School of Medicine researchers have identified a previously unsuspected response by mouse heart muscle cells to fasting conditions: the cells’ power generators, the mitochondria, appear to remodel and consume extra internal walls or membranes in an effort to supply energy to the rest of the cell.
Partially consumed are the specialized internal membranes mitochondria use to generate energy-rich compounds for the cell, making the mitochondrial strategy appear to create more problems than it might solve. Nevertheless, the response appears to help maintain healthy heart function throughout caloric restriction.
“It is likely that the changes in the membranes make the mitochondria more energy efficient and serve as an adaptation to nutritional deprivation in mammals,” said Richard Gross, M.D., Ph.D., senior author and professor of medicine and director of the Division of Bioorganic Chemistry and Molecular Pharmacology in the Department of Medicine.
The findings, scheduled to be reported in an upcoming issue of the journal Biochemistry and now available through advance online publication, may have implications for human cardiovascular health.
In its studies of mouse heart muscle, the research team found levels of two members of a class of lipids (fatty molecules) called phospholipids fell dramatically when food was withheld. For one type of phospholipid, levels decreased by 20 percent after only four hours of fasting; and for the other, levels dropped a remarkable 40 percent after 12 hours of fasting.
The changes in phospholipids occurred mainly in the mitochondria, which are highly abundant in heart muscle cells and account for most of the phospholipid content of the cells. Mitochondria serve to break down many types of fats to produce the high-energy cellular fuel ATP, which is essential for a multitude of cellular processes, including the regular contraction of the heart muscle.
“What we measured was a massive change in heart lipid composition,” Gross said. “In part, it confirms what science has come to recognize — mitochondria are quite dynamic and change shape in response to nutritional and hormonal cues.
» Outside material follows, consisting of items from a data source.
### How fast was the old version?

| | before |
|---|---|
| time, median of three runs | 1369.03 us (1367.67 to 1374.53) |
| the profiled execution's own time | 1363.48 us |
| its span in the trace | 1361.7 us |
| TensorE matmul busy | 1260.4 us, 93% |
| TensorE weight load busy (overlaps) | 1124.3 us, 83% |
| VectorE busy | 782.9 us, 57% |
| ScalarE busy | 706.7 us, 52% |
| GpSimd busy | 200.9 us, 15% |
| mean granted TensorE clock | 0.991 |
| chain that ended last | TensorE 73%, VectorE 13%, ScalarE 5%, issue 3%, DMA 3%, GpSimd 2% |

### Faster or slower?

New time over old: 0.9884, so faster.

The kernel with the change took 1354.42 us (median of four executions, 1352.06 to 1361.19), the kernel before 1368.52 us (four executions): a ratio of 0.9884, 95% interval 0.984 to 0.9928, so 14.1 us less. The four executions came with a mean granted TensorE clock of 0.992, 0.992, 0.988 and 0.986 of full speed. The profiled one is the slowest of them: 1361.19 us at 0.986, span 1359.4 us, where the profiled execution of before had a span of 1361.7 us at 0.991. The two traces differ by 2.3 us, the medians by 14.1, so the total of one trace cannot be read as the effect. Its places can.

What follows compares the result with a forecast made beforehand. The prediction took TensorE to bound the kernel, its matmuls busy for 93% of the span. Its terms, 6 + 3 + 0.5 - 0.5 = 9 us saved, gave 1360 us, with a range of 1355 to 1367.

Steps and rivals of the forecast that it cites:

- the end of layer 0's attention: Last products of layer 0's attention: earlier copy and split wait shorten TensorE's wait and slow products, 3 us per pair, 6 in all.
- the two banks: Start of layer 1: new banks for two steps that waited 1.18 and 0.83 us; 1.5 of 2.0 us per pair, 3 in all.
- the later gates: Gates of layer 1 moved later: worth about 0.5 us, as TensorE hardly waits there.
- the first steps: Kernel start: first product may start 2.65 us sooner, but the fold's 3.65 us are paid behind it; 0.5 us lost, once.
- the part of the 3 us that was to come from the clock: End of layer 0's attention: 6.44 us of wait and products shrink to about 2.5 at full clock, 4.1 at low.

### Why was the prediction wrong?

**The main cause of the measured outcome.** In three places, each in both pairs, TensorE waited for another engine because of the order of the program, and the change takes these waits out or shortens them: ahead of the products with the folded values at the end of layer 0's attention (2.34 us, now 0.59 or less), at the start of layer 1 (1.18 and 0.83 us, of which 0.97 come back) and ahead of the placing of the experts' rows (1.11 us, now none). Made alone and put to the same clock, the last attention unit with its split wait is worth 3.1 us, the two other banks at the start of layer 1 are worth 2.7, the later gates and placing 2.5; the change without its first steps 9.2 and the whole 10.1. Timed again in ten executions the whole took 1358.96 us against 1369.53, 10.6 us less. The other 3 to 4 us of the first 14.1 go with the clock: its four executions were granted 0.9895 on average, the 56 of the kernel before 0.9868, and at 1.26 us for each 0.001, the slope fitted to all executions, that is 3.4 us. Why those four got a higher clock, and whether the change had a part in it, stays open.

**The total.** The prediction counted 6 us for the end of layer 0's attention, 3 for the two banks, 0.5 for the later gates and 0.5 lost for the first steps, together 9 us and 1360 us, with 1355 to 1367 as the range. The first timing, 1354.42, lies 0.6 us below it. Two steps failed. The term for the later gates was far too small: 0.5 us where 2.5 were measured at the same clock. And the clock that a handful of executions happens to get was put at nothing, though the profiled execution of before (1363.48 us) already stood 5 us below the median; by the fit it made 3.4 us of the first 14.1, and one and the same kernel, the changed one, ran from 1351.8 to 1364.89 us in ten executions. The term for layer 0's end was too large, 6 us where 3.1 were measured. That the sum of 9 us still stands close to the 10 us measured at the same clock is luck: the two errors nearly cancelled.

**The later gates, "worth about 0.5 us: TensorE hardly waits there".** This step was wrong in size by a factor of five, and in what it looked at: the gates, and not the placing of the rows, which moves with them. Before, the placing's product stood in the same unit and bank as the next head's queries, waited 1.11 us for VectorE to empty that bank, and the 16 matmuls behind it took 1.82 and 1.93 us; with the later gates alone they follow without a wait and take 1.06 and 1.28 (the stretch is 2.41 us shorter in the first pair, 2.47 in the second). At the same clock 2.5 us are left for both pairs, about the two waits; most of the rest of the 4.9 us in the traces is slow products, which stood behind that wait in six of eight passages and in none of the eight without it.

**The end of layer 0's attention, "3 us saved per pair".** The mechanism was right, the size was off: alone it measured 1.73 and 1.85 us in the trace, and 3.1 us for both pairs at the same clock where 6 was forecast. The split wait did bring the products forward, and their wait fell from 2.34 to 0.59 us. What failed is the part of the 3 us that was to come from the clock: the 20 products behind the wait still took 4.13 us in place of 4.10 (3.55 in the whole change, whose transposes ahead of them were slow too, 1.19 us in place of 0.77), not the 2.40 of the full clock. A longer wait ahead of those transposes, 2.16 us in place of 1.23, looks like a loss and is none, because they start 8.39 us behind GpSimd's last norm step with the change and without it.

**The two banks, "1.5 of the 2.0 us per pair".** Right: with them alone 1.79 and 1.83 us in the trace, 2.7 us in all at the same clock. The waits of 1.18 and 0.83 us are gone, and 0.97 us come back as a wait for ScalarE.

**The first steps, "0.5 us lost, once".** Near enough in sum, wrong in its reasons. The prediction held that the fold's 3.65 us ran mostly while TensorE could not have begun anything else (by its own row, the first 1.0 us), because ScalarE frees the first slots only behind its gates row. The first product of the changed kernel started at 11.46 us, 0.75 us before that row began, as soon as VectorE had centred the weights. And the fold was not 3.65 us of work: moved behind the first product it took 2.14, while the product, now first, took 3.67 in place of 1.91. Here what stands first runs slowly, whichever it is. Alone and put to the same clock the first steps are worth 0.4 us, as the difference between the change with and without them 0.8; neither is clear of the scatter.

But we are the first to report that mitochondria essentially remodel their own membranes, and thereby their physical properties, by dynamically altering their use of phospholipids.”
A phospholipid decrease of the magnitude reported is all the more surprising because phospholipids comprise essential components of all cellular membranes and have previously been thought to be preserved except in cases of extreme starvation.
The researchers’ data also reveals that after feeding resumes, the phospholipid levels in heart muscle cells rise back to normal levels, indicating that mitochondria readily rebuild their membranes.
During this recovery period, another class of lipid, triglyceride, a common source of energy for many types of cells, peaks high above its normal level in heart muscle cells.
“The rise of triglyceride isn’t easily explained by nutritional conditions, because after feeding resumes, the heart shouldn’t need to increase its levels of fats,” Gross said. “It’s as if the heart retains a memory of deprivation and doesn’t want to get caught unprepared again.”
The next step for the research team will be to study the changes in shape and structure of mitochondria and to relate these to changes to lipid metabolism.
The response by heart mitochondria might lend a partial explanation to a pattern discerned in studies of ischemic heart patients, who have restricted blood flow to the heart.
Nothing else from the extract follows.